RPG Talk: What's Worth the Planning?

Last month, I wrote an article praising improvisation in GameMastering and more or less discrediting the usefulness of preparation. Or, we should say, OVER-preparation. As GMs, we can sometime do too much planning, which can lead to frustration for the players (railroading) and the GM (elements left unused). In the comments section, one reader challenged to write the opposite side of the coin - just what IS worthwhile planning, and what's a waste of your time? I'll take that challenge, thanks.

There's one hard and fast rule, essentially: If it's not going to be used, don't spend time on it. The rest of my advice really just trickles down from this one rule.

Maps, for example. GMs love their maps. But maps don't matter unless there's an element of exploration to the scenario. If your heroes live in a city, and need to get to City Hall, then guess what, they just do. A fight in a hotel lobby only needs the environment to be described, and unless the game's mechanics require measured distances and miniatures, really doesn't need to be a full diagram. I mean, I get it. We likely all cut our teeth on dungeon crawls. That's where we picked up the habit, and it's a kind of plot cheat, in a way. It's a map in lieu of a scenario. The scenario is simply: grind through this space. Explore, kill, loot, next room. And while there's some joy to be gotten from that, it's not the be-all and end-all of role-playing plotting.

Insuring a rhythm is important. You may want to plan out your "encounters" in such a way as to provide both action and role-playing opportunities for different types of players, but also to give a session variety. Planning a quick rundown of your scenario is quick and easy and provides a solid structure on which to then add details. Start with a hook, then try to alternate action (fights, chases, physical obstacles) and non-action (deduction, social interaction, puzzles) beats, and make a note of the exact type of action/non-action moment it provides (and the time any of these might take). At a glance, you'll see if you've got too many fights, for example, and either streamline the build-up to the "Level Boss" or switch something to a chase instead. Or is there too little action, which will get boring for the player who doesn't really get involved in puzzle-solving? Once you've got the balance right, you can hang things on that "tree".

The set-up is important, but the resolution isn't. What hooks the players in, what events occur without their agency (the villain's plot, what has gone before, the fact that an earthquake hits no matter what), that's all worthy of your attention. Once the players are thrown into the action, however, there's no way to plan for every possible contingency, so having an idea of what COULD happen and having a cursory idea of how NPCs would handle it (or at least how to quickly show a false lead to be a red herring) is all you really need. One of my favorite moments ever is one where my Doctor Who RPG players beat Siren-like aliens by countering their song's frequency with Queen's Bohemian Rhapsody played loudly from a boosted ipod. I set up the circumstances in the first part of the adventure, but let the players take the lead in the second half, at that point simply adjudicating difficulty numbers for their own solutions. Memorable COOPERATIVE moments ensued. Concentrating on set-up rather than climax has the dual advantage of not railroading the players AND reducing the GM's frustration when all his best ideas become the "road not taken".

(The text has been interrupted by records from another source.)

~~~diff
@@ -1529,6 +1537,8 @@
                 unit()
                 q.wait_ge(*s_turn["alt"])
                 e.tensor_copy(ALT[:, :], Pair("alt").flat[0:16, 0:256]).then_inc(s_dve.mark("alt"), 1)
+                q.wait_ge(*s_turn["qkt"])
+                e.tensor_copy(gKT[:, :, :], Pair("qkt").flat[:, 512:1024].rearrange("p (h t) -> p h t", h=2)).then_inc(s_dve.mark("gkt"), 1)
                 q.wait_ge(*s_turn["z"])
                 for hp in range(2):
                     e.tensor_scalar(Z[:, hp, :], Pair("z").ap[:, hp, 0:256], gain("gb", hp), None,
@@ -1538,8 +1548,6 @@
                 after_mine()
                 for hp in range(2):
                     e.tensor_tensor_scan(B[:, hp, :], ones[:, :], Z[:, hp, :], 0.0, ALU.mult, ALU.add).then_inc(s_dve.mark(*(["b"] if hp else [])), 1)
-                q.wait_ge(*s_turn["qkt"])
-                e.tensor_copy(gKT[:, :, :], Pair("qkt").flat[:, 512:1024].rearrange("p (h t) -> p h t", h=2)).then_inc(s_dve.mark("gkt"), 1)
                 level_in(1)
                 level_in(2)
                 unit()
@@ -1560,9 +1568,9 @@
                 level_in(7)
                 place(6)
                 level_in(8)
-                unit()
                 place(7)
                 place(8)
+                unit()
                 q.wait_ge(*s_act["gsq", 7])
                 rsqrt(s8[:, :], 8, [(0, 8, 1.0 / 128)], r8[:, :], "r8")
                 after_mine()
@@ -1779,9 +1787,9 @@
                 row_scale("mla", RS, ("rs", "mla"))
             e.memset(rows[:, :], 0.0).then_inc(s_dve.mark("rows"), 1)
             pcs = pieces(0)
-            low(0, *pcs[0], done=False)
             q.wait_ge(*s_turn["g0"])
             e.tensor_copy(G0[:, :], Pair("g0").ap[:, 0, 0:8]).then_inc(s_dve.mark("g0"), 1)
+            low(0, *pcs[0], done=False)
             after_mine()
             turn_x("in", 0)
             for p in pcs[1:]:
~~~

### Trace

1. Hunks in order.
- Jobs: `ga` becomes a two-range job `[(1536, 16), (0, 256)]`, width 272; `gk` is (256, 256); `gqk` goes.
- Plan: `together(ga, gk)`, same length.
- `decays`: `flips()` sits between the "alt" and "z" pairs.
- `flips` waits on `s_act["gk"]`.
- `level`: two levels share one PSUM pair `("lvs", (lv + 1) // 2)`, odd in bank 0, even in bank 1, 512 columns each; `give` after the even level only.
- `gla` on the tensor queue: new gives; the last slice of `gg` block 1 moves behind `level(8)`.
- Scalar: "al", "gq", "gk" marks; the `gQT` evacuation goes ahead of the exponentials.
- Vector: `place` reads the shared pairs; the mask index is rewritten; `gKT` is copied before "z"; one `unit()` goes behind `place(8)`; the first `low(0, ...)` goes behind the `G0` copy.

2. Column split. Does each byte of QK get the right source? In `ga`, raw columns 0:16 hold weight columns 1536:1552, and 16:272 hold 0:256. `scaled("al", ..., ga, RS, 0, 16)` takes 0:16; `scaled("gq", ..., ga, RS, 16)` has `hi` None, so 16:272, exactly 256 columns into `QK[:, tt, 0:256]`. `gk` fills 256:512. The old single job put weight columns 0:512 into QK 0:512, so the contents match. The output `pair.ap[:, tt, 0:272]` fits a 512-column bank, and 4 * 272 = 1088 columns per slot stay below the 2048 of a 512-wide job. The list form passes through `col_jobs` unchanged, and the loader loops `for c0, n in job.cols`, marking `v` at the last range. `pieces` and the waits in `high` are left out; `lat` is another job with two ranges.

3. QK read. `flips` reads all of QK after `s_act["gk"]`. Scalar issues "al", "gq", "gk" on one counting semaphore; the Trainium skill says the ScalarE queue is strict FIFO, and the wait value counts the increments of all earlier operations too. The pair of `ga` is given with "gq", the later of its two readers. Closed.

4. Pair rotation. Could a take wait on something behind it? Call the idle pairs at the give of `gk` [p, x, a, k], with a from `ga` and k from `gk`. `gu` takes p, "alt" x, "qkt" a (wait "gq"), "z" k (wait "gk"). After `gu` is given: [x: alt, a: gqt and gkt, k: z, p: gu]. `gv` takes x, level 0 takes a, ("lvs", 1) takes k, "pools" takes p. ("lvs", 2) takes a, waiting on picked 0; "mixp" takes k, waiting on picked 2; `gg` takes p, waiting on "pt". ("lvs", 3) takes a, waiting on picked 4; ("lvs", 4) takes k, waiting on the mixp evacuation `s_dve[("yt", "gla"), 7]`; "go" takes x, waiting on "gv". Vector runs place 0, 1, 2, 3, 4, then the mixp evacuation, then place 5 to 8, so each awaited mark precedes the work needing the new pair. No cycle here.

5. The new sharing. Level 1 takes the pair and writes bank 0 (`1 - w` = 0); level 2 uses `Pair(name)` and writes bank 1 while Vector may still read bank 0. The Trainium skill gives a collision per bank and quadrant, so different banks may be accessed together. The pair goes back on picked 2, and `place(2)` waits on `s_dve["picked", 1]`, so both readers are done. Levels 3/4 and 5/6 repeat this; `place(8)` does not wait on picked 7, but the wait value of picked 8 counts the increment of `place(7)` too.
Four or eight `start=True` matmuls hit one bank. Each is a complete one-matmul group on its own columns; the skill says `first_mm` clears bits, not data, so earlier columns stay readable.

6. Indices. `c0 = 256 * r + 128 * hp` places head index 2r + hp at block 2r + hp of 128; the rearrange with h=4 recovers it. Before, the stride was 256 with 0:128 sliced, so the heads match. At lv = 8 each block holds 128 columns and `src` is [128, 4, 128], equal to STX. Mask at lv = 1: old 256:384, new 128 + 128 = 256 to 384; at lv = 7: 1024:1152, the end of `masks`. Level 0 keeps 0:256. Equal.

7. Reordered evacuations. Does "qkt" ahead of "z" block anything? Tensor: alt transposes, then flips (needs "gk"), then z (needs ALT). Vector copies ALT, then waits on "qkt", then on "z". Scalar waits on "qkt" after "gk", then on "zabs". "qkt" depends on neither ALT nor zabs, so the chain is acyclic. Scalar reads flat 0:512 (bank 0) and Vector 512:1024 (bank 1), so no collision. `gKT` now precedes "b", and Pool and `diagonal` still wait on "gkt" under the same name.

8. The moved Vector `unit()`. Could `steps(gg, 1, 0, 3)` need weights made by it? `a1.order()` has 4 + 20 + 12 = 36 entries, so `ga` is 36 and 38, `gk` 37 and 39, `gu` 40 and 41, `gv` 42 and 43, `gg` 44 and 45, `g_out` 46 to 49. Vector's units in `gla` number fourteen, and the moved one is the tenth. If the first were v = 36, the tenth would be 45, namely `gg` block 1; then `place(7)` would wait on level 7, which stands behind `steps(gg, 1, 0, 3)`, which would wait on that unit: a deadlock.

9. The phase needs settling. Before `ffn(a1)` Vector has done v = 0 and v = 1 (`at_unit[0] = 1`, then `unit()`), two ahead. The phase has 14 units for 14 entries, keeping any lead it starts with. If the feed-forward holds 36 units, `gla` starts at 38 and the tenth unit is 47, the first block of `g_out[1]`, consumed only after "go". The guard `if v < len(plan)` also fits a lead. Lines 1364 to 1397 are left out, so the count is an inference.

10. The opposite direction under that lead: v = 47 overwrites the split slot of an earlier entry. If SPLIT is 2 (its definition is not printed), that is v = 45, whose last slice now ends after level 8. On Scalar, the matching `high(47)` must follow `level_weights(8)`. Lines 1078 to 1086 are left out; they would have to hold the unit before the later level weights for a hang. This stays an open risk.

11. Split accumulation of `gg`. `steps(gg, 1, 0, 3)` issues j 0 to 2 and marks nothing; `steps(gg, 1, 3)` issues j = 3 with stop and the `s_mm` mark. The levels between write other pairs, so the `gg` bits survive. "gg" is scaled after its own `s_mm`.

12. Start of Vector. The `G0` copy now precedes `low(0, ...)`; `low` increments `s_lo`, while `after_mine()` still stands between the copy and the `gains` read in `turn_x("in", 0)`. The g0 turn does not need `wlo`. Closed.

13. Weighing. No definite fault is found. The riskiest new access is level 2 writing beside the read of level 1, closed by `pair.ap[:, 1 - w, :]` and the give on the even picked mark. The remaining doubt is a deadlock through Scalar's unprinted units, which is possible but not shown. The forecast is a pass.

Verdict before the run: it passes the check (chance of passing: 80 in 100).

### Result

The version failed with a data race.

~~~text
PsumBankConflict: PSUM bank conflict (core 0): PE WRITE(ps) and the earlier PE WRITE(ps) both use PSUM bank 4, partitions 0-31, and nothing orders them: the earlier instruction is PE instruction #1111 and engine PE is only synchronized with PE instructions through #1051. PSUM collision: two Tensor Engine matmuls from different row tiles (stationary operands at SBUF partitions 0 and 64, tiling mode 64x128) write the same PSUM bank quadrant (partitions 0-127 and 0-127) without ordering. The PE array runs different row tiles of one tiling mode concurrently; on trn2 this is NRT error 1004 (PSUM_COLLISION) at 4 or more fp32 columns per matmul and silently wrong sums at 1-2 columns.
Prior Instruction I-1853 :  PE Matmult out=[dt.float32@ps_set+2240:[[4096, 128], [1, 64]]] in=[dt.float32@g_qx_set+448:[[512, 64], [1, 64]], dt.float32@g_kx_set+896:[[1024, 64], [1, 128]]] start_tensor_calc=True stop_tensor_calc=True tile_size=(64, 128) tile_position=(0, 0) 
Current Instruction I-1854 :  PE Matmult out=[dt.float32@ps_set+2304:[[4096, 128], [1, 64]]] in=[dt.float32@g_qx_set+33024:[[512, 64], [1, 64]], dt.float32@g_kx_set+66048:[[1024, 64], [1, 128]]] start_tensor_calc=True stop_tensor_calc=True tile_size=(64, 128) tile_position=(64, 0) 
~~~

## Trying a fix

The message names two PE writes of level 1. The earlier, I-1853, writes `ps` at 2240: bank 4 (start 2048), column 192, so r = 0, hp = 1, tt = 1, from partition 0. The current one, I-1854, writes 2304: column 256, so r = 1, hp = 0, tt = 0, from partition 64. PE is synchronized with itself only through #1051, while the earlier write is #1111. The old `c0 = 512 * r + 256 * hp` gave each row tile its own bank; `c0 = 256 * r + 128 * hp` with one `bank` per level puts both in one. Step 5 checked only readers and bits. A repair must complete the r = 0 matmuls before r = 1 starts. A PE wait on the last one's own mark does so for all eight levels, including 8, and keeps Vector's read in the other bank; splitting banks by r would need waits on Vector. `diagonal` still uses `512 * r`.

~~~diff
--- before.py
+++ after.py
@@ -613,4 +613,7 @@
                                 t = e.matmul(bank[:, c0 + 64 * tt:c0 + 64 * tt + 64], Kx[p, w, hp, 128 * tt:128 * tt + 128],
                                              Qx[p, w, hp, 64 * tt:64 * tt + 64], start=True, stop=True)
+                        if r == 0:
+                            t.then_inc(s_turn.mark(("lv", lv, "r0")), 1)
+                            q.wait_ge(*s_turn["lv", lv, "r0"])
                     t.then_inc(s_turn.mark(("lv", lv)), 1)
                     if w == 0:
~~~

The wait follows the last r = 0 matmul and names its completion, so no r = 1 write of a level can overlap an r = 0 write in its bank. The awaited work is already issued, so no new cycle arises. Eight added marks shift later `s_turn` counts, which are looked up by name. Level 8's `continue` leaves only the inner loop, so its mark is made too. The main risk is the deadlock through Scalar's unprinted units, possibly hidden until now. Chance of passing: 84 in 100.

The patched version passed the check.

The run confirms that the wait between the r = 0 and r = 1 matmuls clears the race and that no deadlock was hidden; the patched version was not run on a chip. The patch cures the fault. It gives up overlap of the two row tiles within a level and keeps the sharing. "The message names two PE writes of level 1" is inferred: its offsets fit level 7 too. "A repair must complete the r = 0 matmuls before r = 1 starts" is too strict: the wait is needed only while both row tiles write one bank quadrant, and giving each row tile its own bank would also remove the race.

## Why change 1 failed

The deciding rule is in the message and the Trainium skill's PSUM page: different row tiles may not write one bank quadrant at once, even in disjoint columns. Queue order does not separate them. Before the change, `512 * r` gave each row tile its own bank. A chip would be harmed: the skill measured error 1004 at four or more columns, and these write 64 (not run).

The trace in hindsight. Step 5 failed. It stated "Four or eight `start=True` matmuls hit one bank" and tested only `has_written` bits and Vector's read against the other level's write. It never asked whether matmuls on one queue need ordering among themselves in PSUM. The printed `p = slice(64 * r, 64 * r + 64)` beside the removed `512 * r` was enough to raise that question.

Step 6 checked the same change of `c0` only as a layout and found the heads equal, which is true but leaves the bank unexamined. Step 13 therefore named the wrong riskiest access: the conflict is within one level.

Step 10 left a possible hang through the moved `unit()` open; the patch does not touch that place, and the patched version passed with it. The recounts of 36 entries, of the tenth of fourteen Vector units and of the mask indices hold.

Key NPCs are, in fact, more important to pre-prep than plot elements. If you know who your villain and allies are, you can drop them into an circumstance and make choices for them. They are loaded with a set of attitudes, but aren't programmed robots that follow a specific course and no other. If they are, then the players should be able to exploit that, but you don't want to be railroading the players so they conform to what your villain is actually prepared to do. And again, you don't need to write entire biographies of these characters, just the details needed to play them. Having quick stats on hand is useful for when players decide to interact with a random character, but stats aren't always needed. They want to talk to a store owner? He only needs a quick personality and maybe a "social"-type attribute if he's going to be convinced of something. In fact, you only need stats if there's going to be a conflict of some kind.

What if you don't prepare for something and it comes up? Improvise. But also TAKE NOTES in case players want to return to that improvised NPC or location. One session is really the preparation for the next. We call that a continuing story, or in our line of work, a campaign.

And while a campaign is not a novel, and you don't need all that background stuff - you're not Tolkien! - if it comes to you, there's no reason to not set it down for future use. The point is not to do extra work. Having ideas, out of the blue, that's not extra work. Don't stifle your imagination on account of the above rules. It's about efficiency, that's all, and the more efficient you are as a GM, the more time you'll have to PLAY rather than PLAN.